Yes, you can do it, with Cell and RefCell, though the former is restricted to POD types and the latter comes with some minor runtime overhead.
Inherited mutability is not an unnecessary restriction from the point of view of memory safety. It's critical to Rust's ability to prevent iterator invalidation and related bugs at compile time. The fact that C++ doesn't do it is the source of many of its memory safety problems, such as dangling references and iterator invalidation.
Within context (the article is for C++ programmers) POD is a commonly used acronym.

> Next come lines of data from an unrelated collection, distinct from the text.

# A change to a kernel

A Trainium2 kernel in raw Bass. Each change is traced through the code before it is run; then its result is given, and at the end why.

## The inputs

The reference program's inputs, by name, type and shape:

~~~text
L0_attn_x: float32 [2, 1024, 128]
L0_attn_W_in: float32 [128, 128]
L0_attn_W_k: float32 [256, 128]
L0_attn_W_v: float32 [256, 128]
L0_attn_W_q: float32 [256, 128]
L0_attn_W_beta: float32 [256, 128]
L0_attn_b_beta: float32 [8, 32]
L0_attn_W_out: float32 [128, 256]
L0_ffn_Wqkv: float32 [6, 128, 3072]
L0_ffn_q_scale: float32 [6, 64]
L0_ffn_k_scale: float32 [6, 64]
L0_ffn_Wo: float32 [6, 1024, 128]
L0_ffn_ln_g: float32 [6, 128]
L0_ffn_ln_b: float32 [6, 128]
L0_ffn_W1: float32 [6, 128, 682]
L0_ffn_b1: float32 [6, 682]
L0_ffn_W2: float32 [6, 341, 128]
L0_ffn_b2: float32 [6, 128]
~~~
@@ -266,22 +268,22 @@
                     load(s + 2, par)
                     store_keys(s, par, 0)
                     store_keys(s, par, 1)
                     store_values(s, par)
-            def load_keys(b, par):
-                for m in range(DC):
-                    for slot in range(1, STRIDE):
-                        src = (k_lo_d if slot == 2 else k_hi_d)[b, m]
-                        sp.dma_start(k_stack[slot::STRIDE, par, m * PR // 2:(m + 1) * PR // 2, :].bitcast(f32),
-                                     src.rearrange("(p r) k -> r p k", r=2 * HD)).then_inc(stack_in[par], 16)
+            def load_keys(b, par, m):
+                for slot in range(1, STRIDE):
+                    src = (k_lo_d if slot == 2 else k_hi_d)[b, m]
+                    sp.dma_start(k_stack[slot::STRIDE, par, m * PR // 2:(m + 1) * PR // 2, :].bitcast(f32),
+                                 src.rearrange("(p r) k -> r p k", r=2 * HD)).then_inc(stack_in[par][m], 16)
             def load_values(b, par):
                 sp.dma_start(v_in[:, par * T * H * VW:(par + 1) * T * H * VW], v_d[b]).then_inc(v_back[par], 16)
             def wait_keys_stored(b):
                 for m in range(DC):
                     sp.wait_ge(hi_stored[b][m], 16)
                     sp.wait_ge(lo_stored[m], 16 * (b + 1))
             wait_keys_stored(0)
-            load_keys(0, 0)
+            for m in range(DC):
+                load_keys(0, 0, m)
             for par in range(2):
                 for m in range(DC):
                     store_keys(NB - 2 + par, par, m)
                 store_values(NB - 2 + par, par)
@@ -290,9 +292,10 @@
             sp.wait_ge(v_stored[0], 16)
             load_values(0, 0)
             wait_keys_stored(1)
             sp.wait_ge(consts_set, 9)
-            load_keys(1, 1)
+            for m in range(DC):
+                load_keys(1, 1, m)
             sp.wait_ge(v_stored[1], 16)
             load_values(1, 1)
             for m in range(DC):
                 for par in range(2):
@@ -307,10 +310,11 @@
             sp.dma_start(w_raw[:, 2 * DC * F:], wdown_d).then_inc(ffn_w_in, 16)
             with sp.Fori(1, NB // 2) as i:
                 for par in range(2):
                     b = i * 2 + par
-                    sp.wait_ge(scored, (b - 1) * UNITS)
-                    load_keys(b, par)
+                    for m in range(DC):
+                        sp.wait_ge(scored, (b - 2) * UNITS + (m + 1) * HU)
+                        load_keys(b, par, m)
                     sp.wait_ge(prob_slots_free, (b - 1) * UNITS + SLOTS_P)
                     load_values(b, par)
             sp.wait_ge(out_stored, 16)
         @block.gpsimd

If you're a C++ programmer and don't know about POD types (data types with zero implicit C++ behaviors), you should brush up on your fundamentals – it's essential to understand when and why C++ behaviors (i.e. behaviors above and beyond plain C) are invoked implicitly.
I believe it actually means that y can be made to reference something other than x.
let x = 5
let mut y = &x
let i = 13
y = &i
This is similar to C++'s const-pointers and pointers-to-consts, where either a pointer cannot be made to point at something different or the pointer cannot be used to change what it points at.
Inherited mutability is not an unnecessary restriction from the point of view of memory safety. It's critical to Rust's ability to prevent iterator invalidation and related bugs at compile time. The fact that C++ doesn't do it is the source of many of its memory safety problems, such as dangling references and iterator invalidation.